Are you attempting to apply it to a Cisco 3600 series device such as the 3650 catalyst? It also depends upon the IOS version you are using as well. The specific command may not be available on that particular IOS for that particular platform. For the 3650, this command was introduced in IOS XE 3.3SE according to this Cisco command reference documentation.
Make sure that your IOS/platform supports the feature. If the command is unavailable, it most likely doesn’t support it…
You may also find the Cisco Feature Navigator useful as well to determine if your IOS/platform supports the feature.
I am having a bit of trouble understanding the use of this feature.
If I am filtering at the router level, Is this stop someone say on a subnet on the router from joining the multicast group? I guess it would be the same with the switch. But rather than on a subnet level could be an added per port to prevent certain devices from trying to join.
When it comes to applying an IGMP filter for a router, keep in mind that it is applied on a per-interface basis. The filtering that takes place is the filtering of actual IGMP join messages, so it is control-plane packets that are filtered. It is not restricted to particular subnets since multicast group addresses can be routed.
Similarly, when applied to a switch with IGMP snooping, it is applied either to a Layer 2 interface, a VLAN, or a layer 3 SVI interface. In this case, the particular multicast group addresses are filtered when they pass through the location where IGMP filter is applied. Once again, the filtering is applied on the IGMP join messages and is applied on any such join messages regardless of whether they are on the same or a different subnet.
Laz, Rene,
Can you please help understanding something in detail:
I’ve noticed that you have configured a standard ACL to block H1 to join the mcast group:
R1(config)#ip access-list standard LIMIT_IGMP
R1(config-std-nacl)#deny host 239.2.2.2
On a standard ACL, you block the source IP address but here you want to block the destination IP.
Does this work because of the “igmp” kw when applying the ACL?
I’ve tried to do the same but using an extended ACL and, as expected, it also worked (but I needed to define the mcast IP as destination IP)
R1#sh access-lists
Standard IP access list limit_igmpt
Extended IP access list BLOCKMCASTGROUP
10 deny ip any host 239.2.2.2 (9 matches)
20 permit ip any 224.0.0.0 15.255.255.255 (74 matches)
R1# show run int gig0/0
interface GigabitEthernet0/0
ip address 192.168.1.254 255.255.255.0
ip access-group BLOCKMCASTGROUP in
ip pim dense-mode
ip igmp access-group BLOCKMCASTGROUP
duplex auto
speed auto
media-type rj45
end
Yes, a standard access list will indeed match the source IP address. However, this is the case only when you apply the ACL on an interface. In this particular case, you are using the ip igmp access-group command to reference the ACL to match a particular multicast IP address. In this case, the multicast group will be matched. As stated in this Cisco command reference for the ip igmp access-group command:
Use the ip igmp access-group command to filter groups from Internet Group Management Protocol (IGMP) reports by use of a standard access list … This command is used to restrict hosts on a subnet to joining only multicast groups that are permitted by a standard IP access list…

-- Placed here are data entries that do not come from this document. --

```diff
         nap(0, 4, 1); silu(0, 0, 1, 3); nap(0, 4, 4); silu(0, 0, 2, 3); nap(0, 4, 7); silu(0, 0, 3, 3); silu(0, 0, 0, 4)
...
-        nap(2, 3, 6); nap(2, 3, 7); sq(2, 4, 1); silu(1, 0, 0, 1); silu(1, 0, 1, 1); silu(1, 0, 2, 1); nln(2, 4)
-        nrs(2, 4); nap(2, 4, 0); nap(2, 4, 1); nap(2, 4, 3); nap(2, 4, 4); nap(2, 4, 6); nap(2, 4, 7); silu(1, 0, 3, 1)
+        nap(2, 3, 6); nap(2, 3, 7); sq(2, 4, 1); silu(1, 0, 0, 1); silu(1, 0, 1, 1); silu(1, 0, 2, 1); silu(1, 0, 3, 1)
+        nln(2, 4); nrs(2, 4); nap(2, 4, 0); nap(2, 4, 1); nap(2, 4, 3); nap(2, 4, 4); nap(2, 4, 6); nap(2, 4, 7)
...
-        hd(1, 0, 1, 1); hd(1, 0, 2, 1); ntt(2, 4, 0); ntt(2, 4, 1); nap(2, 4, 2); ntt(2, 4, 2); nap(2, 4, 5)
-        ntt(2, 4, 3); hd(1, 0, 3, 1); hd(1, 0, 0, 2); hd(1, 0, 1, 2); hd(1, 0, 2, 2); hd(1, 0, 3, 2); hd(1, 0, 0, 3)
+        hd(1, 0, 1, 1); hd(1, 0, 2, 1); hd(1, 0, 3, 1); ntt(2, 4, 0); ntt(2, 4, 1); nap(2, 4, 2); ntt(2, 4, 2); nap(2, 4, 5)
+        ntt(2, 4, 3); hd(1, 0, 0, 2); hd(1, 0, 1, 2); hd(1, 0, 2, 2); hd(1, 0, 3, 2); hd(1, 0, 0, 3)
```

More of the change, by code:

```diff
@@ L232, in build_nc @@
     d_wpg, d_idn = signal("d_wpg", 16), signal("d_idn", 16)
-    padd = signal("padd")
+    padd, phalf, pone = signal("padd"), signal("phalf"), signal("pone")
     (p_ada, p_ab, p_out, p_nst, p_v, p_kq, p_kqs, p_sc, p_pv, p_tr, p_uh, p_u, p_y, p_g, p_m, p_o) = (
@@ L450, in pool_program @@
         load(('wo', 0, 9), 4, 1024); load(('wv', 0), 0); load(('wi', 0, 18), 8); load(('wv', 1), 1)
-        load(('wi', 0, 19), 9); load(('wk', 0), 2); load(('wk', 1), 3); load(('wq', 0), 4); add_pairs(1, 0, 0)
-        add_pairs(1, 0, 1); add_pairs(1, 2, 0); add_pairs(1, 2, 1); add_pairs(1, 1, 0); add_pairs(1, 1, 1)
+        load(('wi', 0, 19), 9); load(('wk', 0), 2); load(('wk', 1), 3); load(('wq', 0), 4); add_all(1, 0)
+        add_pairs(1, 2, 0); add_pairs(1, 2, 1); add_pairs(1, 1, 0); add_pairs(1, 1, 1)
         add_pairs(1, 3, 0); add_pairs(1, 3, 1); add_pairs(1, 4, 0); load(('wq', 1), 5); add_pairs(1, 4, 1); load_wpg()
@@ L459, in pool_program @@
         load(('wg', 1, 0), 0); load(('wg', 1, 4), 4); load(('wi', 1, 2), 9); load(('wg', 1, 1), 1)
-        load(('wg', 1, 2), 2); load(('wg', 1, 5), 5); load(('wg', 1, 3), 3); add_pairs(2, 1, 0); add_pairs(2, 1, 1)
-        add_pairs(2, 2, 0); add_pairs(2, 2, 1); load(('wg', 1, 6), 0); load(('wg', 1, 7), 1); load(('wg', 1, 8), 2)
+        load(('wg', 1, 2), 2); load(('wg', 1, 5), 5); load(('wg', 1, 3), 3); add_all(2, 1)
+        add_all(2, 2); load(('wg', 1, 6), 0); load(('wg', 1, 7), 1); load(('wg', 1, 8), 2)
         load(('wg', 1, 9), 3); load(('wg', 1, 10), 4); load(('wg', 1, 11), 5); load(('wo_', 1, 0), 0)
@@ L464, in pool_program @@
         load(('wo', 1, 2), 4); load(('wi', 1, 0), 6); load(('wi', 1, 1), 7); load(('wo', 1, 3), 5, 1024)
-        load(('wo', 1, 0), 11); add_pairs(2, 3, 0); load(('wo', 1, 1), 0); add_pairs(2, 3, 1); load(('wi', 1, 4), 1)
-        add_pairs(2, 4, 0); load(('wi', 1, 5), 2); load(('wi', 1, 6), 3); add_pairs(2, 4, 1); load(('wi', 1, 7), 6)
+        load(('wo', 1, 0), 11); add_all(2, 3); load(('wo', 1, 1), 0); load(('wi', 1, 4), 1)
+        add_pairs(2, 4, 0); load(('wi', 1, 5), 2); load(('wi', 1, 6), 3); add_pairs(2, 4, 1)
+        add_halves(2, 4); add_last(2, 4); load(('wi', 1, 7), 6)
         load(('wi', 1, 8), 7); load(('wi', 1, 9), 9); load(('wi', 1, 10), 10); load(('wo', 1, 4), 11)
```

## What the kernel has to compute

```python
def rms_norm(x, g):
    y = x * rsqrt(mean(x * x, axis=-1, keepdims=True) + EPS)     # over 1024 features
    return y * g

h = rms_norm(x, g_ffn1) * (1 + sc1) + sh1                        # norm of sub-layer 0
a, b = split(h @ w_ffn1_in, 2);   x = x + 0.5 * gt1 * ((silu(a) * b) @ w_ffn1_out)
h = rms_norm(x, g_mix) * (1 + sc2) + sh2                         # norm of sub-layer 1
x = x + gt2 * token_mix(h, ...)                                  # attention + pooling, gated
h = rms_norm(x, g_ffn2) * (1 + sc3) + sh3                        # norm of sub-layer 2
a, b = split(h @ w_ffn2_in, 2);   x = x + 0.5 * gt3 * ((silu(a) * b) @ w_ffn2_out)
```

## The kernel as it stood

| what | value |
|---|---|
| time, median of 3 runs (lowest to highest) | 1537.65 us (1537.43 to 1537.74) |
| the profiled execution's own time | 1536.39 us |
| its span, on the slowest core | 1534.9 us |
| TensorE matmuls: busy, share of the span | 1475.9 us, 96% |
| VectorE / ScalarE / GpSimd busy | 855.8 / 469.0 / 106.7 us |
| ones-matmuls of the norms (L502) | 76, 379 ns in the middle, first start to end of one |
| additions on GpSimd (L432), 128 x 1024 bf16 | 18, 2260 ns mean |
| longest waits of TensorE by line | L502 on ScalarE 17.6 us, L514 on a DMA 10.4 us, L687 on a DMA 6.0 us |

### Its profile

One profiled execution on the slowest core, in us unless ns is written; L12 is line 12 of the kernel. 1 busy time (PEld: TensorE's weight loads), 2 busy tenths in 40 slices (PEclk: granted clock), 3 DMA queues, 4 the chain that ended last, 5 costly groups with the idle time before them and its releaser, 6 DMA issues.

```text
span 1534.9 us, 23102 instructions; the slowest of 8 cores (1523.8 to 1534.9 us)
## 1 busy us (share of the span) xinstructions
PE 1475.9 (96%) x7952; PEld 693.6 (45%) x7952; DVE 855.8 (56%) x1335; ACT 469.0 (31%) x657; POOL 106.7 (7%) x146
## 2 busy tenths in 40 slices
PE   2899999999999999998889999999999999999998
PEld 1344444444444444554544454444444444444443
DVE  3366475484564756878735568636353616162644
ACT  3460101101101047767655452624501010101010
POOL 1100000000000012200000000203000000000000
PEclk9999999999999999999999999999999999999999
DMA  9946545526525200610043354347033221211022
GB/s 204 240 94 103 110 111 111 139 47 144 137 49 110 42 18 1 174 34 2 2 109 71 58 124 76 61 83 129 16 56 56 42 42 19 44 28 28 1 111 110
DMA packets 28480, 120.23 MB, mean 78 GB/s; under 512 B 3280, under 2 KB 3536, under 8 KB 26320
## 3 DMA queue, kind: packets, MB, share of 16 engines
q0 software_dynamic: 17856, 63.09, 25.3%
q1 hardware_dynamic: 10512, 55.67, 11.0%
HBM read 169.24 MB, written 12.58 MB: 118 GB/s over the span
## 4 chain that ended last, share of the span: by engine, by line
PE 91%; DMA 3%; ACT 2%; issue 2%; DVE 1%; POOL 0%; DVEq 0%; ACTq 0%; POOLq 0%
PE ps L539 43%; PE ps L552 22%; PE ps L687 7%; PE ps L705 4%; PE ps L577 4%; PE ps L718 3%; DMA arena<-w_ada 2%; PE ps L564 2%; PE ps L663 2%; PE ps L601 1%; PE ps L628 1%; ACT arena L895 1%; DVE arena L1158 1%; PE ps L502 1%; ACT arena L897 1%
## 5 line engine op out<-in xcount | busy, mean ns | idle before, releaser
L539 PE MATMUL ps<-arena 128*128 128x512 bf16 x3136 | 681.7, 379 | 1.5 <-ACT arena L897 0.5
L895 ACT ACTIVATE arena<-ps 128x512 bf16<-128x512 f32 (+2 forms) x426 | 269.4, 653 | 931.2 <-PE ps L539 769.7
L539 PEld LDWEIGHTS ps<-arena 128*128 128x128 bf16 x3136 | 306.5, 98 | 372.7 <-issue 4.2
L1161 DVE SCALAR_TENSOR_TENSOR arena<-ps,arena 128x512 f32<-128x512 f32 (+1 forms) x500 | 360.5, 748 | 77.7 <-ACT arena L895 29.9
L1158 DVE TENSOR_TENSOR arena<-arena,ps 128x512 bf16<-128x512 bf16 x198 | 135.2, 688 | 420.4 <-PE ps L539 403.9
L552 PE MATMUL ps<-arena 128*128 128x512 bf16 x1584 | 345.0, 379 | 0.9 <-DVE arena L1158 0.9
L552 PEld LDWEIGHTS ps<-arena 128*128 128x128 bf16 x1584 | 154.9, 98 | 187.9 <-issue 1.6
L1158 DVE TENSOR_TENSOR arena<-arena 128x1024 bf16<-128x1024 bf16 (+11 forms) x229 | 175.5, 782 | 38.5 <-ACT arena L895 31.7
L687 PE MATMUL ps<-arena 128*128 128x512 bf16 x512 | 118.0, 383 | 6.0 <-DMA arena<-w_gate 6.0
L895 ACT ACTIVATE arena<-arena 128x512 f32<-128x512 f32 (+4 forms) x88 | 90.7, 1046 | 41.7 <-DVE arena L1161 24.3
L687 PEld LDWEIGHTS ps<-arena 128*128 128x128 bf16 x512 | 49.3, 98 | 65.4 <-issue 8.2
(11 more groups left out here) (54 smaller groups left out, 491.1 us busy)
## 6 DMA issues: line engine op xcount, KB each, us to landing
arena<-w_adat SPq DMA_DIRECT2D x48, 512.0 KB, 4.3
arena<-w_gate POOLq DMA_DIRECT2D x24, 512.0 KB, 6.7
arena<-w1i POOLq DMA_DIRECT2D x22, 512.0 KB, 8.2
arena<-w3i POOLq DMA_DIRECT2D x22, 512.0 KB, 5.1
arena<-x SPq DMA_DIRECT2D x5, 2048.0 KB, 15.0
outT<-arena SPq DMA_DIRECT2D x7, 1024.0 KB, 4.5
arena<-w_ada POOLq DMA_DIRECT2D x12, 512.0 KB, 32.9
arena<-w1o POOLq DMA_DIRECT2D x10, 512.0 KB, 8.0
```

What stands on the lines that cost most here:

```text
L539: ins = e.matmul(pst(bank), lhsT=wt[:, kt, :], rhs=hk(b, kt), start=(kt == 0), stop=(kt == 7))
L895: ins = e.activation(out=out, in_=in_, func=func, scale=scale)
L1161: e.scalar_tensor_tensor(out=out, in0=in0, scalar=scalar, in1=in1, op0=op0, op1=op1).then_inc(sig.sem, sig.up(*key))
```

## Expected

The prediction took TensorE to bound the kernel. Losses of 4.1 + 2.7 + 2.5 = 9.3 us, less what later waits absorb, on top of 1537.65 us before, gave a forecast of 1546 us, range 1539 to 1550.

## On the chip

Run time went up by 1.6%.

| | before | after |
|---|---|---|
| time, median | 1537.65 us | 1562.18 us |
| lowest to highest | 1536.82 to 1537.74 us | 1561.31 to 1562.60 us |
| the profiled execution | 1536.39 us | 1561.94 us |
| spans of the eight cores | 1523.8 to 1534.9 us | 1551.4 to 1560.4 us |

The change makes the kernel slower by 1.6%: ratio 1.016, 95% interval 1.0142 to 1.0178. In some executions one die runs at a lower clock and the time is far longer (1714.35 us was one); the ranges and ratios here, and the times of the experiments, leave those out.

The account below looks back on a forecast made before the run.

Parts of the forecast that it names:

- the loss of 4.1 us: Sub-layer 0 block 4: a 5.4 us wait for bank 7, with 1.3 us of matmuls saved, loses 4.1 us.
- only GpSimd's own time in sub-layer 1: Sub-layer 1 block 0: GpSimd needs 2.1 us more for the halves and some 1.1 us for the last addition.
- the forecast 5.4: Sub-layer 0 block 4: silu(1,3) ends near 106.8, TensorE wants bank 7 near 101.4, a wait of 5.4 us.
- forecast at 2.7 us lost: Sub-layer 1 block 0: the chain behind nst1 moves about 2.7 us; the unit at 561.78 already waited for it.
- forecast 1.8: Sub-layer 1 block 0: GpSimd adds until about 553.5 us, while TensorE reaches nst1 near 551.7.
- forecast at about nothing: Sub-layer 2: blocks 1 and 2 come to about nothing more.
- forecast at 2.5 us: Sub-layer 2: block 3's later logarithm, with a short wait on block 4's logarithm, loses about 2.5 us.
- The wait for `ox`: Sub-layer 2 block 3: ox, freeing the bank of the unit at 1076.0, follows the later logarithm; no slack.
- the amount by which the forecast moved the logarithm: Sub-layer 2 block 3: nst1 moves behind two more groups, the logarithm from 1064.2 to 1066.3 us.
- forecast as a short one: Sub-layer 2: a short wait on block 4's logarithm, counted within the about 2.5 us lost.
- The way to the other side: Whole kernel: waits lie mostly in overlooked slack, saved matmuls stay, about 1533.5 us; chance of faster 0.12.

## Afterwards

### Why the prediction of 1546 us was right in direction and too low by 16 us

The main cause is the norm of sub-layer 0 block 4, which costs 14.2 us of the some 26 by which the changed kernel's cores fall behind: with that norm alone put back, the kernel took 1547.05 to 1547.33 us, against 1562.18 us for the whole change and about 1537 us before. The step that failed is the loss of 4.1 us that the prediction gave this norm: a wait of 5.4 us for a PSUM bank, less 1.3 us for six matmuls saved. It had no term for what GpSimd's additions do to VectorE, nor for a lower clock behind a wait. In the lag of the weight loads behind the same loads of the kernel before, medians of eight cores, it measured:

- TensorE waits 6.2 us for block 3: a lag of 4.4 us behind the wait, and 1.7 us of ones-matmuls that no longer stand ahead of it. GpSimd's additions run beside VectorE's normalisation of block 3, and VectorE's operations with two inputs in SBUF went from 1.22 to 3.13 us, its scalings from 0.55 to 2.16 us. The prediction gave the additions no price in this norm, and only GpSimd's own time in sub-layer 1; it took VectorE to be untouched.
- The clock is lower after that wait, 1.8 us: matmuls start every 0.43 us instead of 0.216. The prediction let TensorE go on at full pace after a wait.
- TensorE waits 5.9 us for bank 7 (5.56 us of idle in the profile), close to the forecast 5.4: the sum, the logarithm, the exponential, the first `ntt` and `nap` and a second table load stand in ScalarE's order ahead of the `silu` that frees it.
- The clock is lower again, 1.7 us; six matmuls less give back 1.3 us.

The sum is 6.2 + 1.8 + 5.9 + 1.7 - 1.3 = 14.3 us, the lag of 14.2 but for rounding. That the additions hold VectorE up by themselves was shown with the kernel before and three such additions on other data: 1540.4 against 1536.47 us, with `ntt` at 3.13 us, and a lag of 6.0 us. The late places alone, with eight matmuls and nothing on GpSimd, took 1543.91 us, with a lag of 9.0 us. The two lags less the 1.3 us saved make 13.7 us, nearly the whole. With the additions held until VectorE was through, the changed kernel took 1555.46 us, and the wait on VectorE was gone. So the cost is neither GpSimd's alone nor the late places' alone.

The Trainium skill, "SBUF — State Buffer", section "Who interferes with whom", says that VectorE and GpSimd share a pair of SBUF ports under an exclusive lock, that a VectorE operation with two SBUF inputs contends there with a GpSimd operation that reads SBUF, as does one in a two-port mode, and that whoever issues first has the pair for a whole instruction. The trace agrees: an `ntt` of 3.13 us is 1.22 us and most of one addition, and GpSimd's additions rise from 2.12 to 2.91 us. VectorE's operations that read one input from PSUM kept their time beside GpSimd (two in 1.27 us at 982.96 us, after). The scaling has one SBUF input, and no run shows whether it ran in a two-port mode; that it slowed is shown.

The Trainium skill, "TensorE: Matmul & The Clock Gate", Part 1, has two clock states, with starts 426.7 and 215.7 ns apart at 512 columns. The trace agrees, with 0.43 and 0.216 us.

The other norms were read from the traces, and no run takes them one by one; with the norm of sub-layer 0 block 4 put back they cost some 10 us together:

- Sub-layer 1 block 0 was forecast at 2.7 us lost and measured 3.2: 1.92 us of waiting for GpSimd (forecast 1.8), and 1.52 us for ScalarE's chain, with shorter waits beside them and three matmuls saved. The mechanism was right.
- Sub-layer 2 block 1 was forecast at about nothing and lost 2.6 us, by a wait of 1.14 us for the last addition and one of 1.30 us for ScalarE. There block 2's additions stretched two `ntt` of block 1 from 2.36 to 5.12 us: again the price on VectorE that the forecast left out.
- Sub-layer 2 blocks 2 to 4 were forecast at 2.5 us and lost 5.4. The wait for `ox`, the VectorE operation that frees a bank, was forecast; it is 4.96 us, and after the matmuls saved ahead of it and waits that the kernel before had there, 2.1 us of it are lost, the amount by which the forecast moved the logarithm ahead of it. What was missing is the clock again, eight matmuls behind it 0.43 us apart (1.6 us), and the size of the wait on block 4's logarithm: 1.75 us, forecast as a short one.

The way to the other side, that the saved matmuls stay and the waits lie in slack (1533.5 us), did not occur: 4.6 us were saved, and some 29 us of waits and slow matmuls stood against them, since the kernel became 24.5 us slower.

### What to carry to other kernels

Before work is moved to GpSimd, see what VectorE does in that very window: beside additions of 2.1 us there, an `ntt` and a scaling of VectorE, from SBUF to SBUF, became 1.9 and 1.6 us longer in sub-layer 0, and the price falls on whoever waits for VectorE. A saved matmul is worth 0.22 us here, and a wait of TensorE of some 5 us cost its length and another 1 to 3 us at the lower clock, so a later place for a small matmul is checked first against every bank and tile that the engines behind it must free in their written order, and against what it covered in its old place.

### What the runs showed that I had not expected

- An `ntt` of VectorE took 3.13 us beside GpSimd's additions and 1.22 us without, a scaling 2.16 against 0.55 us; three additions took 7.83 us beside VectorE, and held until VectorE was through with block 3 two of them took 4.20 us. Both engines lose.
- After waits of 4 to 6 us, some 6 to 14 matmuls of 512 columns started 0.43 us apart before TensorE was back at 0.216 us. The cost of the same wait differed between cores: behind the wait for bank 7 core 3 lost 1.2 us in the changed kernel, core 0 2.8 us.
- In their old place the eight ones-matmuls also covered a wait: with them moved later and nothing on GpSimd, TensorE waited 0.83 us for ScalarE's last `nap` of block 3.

So in this scenario there is really no concept of source or destination address. It simply restricts a host from joining the multicast group indicated in the ACL.
As stated in the same command reference indicated above, when using an extended ACL the command is used to:
…restrict hosts (receivers) on a subnet to membership to only the (S,G) channels that are permitted by an extended IP access list.
Note that only IGMPv3 accommodates the extended access lists which allow you to leverage source-specific multicast (SSM). In the extended access list, you can indicate the source of the multicast traffic as an additional parameter. Does that make sense?